The Atrocity Archives, Charles Stross
Golden Gryphon, 2004, 273 pages, C$37.95 hc, ISBN 1-930846-25-8
Stop the presses! It’s only August, but unless I hit another brain-burner before December (and Charles Stross’ own Iron Sunrise may very well do the trick), I’ve found my Book of the Year.
Oh, the chances are that you won’t like it. It’s been a pet theory of mine that what is great to one cannot be great to all: Given that the great stuff appeals to unique facets of a personality, such quirky likes and dislike won’t be shared by all, ergo stuff that reaches you won’t necessarily affect everyone.
And -whoah- does The Atrocity Archives push most of my buttons: Computer Science, Office Work, Lovercraft Mythos, Spy Thrillers, Tech Jokes, Historical Trivia are all thrown in a particle accelerator and the result of this experiment is a book that just about grabbed me by the ears and demanded to be admired. It wasn’t much of a fight: Scarily enough, Stross thinks a lot like I do, or at least like I would if I were a lot smarter.
Consider the premise: Today’s world is a fragile reality. Right underneath the surface, evil creatures are just waiting to emerge, and the way to bridge the gap is through higher mathematics. Or, in practice, advanced computing. The only reasons why we haven’t yet been crisped and ketchuped by tentacled creatures is that there are shadow agencies working to keep the unmentionable, well, unmentioned.
We find our narrator in the middle of all this. Bob Howard is a computer wizard working in the bowels of the British “Laundry”, wizard being no mere metaphor in this context. As the novel begins, he’s drafted in a complex operation involving three secret services and a lovely red-haired philosopher who has unknowingly discovered a very dangerous piece of knowledge. Before soon, Howard finds himself neck-deep in very dark matters best left to professionals. Without spoiling anything, let’s just say that Nazis are involved. The short title novel (“The Atrocity Archive” is 70,000 words long) is followed by “The Concrete Jungle”, another spooky novelette combining Total Surveillance paranoia with a -literal- Medusa effect in the middle of an ultra-dirty bureaucratic war. (A passing reference to “something” set for 2007 is one of the most frightening things in the book.) An afterword describing links between thrillers and horror caps the rest of the book. Whew!
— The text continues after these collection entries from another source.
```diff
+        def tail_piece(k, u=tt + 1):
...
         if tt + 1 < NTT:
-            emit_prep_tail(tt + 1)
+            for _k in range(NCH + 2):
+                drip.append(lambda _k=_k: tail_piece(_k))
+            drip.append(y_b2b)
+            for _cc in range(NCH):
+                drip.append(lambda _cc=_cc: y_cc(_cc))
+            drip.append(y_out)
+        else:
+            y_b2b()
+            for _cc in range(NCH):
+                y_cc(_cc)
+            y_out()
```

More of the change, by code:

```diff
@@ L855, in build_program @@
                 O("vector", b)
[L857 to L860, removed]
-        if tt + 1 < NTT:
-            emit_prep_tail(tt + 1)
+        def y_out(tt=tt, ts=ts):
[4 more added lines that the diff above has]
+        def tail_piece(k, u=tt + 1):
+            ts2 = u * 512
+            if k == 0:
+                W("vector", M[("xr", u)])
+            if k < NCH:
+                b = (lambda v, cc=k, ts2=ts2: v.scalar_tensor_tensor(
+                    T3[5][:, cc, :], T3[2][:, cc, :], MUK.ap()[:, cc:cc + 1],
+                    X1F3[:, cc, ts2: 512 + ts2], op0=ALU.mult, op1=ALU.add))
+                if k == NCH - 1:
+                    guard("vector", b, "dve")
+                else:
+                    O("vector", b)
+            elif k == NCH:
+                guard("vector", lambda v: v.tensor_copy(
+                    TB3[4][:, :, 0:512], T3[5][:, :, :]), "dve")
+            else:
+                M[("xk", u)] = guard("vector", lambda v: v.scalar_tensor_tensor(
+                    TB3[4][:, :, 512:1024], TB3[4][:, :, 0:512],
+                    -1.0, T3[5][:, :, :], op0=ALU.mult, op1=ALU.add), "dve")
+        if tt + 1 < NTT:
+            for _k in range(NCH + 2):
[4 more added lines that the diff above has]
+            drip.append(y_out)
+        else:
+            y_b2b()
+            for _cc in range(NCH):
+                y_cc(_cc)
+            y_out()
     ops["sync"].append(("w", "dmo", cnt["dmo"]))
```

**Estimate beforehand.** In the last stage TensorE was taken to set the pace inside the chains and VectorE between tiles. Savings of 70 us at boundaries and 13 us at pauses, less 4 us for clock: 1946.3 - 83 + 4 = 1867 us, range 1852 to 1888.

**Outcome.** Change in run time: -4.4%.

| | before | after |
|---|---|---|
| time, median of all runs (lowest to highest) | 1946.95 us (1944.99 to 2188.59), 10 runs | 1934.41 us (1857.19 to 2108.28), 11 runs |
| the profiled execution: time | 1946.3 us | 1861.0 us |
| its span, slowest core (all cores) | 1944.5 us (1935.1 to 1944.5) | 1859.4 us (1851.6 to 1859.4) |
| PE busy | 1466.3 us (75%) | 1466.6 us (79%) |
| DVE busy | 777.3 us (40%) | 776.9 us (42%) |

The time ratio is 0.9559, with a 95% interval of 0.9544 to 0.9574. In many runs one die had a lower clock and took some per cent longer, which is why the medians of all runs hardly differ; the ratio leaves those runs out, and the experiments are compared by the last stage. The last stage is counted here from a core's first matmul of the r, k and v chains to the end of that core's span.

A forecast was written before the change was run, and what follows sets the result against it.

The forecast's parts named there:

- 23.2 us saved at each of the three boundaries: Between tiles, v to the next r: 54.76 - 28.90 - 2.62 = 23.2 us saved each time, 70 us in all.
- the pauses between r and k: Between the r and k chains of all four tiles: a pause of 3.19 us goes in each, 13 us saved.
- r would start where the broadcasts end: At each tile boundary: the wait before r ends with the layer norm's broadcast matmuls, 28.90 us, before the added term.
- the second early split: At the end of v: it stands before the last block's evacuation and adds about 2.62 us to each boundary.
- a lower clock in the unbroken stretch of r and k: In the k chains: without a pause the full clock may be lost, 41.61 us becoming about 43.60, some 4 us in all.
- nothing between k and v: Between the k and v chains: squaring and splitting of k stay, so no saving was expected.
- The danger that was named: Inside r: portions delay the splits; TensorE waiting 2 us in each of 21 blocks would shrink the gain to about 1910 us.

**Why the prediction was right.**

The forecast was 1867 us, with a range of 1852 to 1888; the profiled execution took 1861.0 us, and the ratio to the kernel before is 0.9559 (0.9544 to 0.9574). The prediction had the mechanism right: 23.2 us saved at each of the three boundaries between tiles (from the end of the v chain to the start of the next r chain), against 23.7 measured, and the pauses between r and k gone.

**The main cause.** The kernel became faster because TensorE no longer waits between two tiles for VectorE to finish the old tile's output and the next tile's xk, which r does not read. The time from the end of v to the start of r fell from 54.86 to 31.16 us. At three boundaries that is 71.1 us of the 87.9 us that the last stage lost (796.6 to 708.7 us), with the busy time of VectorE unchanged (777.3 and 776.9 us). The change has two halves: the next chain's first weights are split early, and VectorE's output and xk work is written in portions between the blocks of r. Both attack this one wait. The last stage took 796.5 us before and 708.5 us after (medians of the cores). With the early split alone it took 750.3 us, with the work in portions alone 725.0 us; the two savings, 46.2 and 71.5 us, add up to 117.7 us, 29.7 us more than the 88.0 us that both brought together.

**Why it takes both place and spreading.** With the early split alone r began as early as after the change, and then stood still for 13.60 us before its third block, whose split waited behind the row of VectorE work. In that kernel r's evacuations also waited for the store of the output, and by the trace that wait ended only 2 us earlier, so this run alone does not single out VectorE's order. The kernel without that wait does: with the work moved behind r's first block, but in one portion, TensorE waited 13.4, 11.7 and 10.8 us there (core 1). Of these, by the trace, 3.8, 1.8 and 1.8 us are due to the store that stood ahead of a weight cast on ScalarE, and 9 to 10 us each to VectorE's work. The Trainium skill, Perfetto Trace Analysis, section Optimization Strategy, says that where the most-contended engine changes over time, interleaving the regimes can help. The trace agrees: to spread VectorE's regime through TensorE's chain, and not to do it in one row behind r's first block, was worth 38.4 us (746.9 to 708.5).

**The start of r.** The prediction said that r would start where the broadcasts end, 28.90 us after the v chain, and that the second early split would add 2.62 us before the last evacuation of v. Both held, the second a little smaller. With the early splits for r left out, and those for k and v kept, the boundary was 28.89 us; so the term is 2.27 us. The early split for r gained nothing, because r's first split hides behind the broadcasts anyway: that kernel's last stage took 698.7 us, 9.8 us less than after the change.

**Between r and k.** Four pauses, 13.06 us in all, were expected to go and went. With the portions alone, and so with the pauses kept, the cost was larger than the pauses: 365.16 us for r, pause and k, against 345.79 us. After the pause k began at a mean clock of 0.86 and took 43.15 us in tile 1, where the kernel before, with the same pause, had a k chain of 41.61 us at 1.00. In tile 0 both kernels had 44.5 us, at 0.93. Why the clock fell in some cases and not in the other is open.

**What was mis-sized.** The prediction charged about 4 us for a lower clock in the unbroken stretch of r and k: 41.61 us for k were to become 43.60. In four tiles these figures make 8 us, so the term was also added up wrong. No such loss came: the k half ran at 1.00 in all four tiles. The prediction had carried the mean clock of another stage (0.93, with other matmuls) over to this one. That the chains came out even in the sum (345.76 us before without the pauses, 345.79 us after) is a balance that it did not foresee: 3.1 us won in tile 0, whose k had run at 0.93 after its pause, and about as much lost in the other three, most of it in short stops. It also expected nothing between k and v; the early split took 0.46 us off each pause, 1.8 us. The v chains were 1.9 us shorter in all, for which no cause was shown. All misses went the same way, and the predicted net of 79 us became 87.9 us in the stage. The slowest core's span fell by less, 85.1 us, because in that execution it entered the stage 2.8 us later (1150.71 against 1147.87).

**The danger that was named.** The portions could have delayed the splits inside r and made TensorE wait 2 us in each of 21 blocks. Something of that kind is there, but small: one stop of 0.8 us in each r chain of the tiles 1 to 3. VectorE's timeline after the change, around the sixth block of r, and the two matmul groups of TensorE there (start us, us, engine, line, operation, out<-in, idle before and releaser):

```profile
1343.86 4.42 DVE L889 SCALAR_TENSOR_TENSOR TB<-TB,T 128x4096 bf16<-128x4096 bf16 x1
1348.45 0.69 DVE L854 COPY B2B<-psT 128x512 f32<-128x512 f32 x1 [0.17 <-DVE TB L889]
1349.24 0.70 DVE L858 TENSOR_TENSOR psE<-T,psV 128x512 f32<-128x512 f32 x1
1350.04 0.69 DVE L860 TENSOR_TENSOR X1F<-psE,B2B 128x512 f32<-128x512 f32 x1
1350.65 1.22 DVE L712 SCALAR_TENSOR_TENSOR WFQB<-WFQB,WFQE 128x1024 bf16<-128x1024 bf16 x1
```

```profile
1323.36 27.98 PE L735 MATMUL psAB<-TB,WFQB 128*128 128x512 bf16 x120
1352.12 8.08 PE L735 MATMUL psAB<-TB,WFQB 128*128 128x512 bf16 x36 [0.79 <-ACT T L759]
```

But plot summaries usually fail to do justice to Stross’ fiction, and The Atrocity Archives is a perfect example of this. Scarcely a paragraph goes by that doesn’t include throwaway references to layers of imagined back-story integrating mounds of arcane knowledge. Sentences have to be unpacked for maximum meaning. Stross doesn’t write as much as he encodes entire novels in lossy compression schemes leaving just enough hints to make us wonder at the rest. He effortlessly discards more stuff in a chapter than most lousy writers manage to pack in trilogies. Even though the book clocks in at less than 300 pages, there is plenty for your money in here: You will end up reading the book as slowly as possible to get every reference. And, if you really get into it, you won’t want to stop before you’re through.
Of course, your mileage may vary. Unless you can get references to “maze of twisty little passages”, “Old Ones”, “the Wannsee Conference”, “NSA Echelon”, “the Church-Turing hypothesis”, “are belong to us” and so forth, it’s a safe bet that you won’t get maximum enjoyment out of the novel. If, on the other hand, cryptic expressions such as “BOFH becomes Bond” are enough to make your eyebrows shoot up, Golden Gryphon is the small-press publisher you should patronize.
The Atrocity Archives isn’t just good: it’s “oh goodness my mind is blown”, “this is turning me in a drooling fanboy”, “I’ve been waiting to read this book half my life” good. It’s the kind of book fit to be lent, or gift-bought in massive quantities. Scary reactions: As a reviewer, isn’t it my job to be professionally jaded by now?
Aw, stuff it: Book Of The Year. If it’s not, I can’t wait for the better book.